Probably not directly. Statistical analysis and machine-learning models have found no measurable effect of llms.txt on how often a domain is cited by LLMs. The value is in content accuracy when AI systems do reference your material, plus measurable signal that LLMs access llms-full.txt more frequently than llms.txt. For documentation-heavy products this is where the standard genuinely earns its keep.

Where do I host the file and what headers do I need?

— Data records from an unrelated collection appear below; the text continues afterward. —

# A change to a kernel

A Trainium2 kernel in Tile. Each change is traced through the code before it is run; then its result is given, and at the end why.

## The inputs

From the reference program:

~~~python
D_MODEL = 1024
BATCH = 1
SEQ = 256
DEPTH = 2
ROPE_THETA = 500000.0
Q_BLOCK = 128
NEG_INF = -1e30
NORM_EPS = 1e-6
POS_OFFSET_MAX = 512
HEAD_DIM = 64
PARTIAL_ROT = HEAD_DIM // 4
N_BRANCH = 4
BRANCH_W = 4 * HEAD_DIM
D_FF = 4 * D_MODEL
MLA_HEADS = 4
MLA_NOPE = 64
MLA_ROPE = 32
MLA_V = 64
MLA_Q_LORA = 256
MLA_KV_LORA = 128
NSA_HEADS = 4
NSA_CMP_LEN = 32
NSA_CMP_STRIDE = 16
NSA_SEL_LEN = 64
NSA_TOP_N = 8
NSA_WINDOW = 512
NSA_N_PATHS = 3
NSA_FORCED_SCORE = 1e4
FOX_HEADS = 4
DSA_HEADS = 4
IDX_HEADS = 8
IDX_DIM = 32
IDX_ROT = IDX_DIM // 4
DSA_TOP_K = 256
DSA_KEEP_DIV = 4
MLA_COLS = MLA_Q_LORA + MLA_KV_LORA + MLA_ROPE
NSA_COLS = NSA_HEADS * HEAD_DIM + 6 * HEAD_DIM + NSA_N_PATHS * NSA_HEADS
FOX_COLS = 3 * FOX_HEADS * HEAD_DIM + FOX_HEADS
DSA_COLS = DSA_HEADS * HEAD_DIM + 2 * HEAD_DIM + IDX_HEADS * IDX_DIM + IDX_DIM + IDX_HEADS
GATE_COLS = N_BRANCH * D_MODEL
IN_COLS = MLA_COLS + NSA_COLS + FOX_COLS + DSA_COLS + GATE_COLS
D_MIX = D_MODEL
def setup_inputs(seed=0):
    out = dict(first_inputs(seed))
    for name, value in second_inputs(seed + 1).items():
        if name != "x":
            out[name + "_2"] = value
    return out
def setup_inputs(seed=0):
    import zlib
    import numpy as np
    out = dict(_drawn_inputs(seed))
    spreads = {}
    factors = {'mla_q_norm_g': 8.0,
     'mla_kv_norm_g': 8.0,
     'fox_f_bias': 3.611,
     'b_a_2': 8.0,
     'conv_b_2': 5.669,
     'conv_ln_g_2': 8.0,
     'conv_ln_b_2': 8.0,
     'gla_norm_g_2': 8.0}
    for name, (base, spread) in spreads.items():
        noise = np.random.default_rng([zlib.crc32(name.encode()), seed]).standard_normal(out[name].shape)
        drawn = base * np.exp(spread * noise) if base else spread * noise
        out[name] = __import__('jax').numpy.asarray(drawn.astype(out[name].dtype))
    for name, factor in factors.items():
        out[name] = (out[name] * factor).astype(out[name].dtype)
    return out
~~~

Serve both files from the root of your primary domain (and from any documentation subdomain). Set Content-Type to text/plain; charset=utf-8 and enable gzip or Brotli compression. Verify HTTP 200, correct encoding, and that your CDN is not blocking the path. Both files are also available at any level of your hierarchy - /docs/llms.txt and /docs/ai-features/llms-full.txt are valid.

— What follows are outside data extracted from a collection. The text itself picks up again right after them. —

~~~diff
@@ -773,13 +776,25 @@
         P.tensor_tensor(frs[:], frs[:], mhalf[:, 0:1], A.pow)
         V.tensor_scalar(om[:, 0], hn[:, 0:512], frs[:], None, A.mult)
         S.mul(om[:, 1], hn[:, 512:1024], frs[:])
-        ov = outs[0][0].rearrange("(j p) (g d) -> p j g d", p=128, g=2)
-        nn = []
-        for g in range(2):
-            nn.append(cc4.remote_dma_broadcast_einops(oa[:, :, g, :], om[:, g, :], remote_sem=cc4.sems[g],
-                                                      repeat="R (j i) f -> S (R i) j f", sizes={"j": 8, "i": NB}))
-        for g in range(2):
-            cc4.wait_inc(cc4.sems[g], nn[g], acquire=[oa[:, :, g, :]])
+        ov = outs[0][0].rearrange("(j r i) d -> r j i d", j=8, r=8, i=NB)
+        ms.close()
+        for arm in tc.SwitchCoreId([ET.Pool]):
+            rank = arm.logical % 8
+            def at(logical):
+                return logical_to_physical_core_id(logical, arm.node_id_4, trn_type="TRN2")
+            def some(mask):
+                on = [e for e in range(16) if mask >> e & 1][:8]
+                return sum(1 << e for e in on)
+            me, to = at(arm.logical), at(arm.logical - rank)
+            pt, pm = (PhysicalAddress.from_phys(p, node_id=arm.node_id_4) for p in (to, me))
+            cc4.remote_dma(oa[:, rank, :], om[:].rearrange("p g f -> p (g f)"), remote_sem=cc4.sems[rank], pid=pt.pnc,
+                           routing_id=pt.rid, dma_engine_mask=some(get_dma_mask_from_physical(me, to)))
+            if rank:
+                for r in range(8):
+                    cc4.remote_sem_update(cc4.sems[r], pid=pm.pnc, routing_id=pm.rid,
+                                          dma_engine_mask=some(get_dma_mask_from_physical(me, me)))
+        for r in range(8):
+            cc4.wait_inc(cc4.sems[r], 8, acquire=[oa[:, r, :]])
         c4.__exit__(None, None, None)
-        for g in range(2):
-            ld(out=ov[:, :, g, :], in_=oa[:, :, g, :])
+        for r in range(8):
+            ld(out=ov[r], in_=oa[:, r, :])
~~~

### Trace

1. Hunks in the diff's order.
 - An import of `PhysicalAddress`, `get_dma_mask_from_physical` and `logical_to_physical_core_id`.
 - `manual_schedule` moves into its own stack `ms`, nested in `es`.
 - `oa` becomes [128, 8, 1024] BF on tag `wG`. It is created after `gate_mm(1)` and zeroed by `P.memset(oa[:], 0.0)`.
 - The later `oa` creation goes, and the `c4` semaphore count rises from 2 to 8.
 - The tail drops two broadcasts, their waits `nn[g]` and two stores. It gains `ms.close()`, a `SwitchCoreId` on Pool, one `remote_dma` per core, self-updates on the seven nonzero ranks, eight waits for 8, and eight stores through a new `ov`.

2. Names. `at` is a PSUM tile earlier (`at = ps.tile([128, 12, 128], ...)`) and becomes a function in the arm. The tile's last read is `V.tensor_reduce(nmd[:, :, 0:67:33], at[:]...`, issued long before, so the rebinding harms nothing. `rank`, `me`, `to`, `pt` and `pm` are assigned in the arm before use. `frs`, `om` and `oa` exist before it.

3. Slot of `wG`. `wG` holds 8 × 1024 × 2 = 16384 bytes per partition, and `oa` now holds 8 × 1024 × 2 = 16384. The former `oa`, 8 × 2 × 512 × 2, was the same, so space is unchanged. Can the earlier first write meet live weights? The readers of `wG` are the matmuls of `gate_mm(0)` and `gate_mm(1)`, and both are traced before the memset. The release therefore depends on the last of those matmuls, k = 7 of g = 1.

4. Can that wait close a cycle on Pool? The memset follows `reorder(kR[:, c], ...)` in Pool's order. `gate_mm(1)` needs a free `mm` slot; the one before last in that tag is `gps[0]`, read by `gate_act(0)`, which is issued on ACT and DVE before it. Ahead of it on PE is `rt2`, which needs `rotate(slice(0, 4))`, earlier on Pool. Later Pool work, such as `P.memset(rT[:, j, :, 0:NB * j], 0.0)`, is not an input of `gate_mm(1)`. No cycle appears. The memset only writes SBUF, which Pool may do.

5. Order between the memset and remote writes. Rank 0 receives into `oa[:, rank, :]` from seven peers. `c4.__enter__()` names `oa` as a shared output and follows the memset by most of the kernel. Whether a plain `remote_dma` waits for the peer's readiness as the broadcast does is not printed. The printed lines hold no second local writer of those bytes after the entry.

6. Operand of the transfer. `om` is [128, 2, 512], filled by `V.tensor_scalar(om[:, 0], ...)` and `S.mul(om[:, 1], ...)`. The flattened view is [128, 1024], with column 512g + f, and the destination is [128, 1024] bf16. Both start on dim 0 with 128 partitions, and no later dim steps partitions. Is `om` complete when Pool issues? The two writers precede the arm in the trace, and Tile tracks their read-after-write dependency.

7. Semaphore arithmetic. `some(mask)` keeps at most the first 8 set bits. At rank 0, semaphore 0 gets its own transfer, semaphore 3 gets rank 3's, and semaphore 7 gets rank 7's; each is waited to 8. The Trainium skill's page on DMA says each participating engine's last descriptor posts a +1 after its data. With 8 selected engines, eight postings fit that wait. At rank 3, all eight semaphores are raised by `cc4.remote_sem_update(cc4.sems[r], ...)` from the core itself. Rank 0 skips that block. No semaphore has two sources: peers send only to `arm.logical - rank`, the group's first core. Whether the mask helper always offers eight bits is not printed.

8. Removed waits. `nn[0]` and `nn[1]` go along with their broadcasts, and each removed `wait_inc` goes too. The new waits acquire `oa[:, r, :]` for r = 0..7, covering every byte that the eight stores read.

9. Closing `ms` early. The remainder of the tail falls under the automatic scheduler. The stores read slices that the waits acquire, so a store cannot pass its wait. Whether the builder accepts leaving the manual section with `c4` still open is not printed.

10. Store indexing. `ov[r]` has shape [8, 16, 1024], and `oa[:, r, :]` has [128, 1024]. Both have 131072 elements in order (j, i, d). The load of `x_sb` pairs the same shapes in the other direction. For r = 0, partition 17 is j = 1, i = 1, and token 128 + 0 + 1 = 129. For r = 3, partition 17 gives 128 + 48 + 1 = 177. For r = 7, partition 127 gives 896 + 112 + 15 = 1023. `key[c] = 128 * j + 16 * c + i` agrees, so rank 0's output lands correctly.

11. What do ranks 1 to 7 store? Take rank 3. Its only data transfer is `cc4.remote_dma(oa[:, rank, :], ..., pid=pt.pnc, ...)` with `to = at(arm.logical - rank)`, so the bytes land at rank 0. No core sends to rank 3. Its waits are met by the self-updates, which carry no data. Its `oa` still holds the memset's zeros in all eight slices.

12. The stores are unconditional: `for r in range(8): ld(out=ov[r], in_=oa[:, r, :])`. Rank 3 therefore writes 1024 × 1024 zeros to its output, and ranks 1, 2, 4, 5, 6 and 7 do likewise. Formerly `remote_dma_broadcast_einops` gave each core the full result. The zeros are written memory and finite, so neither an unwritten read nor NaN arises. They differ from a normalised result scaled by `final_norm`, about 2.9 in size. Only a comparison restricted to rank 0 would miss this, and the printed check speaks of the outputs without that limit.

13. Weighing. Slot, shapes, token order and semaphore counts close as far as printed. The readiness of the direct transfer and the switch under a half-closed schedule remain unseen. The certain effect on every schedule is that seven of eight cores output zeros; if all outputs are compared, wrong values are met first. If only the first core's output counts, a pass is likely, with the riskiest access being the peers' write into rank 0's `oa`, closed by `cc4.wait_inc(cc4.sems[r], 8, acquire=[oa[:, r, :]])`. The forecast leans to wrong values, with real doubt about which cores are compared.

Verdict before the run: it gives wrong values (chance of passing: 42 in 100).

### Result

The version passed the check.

Do auto-generators handle this for me?

For most documentation platforms, yes. Mintlify and Fern auto-generate token-optimized llms.txt and llms-full.txt files whenever your documentation changes. GitBook added support in early 2025. WordPress operators can use Yoast SEO or the Website LLMs.txt plugin. Static-site generators have sphinx-llms-txt, eleventy-plugin-llms-txt, and gatsby-plugin-llms-txt. Custom stacks (Next.js, Nuxt, SvelteKit) typically generate from the headless CMS.

References

llms.txt specification. Jeremy Howard (Answer.AI). Proposed September 2024. llmstxt.org
Mintlify documentation platform. llms-full.txt collaboration with Anthropic; auto-generation of /llms.txt, /llms-full.txt, and .md page versions for all customers.
Profound. Crawler-traffic analysis showing LLM access frequency to llms-full.txt vs llms.txt.
ProGEO.ai. Fortune 500 adoption study (March 2026) measuring llms.txt, JSON-LD, and AI directives in robots.txt across the Fortune 500. Finding: 7.4% Fortune 500 adoption of llms.txt.
SE Ranking. Adoption study across approximately 300,000 domains. Finding: 10.13% of domains had llms.txt deployed.
Fern. Documentation platform reporting that serving Markdown instead of HTML reduces token consumption by 90%+ versus equivalent HTML pages.
Anthropic. Adopted llms.txt and llms-full.txt for Claude documentation via Mintlify partnership.
Google. Included an llms.txt file in the Agents to Agents (A2A) protocol release.
Yoast SEO (WordPress). llms.txt generation feature with one-click activation and weekly regeneration via WordPress cron.
GitBook. llms.txt support shipped January 2025; llms-full.txt and .md page support added June 2025.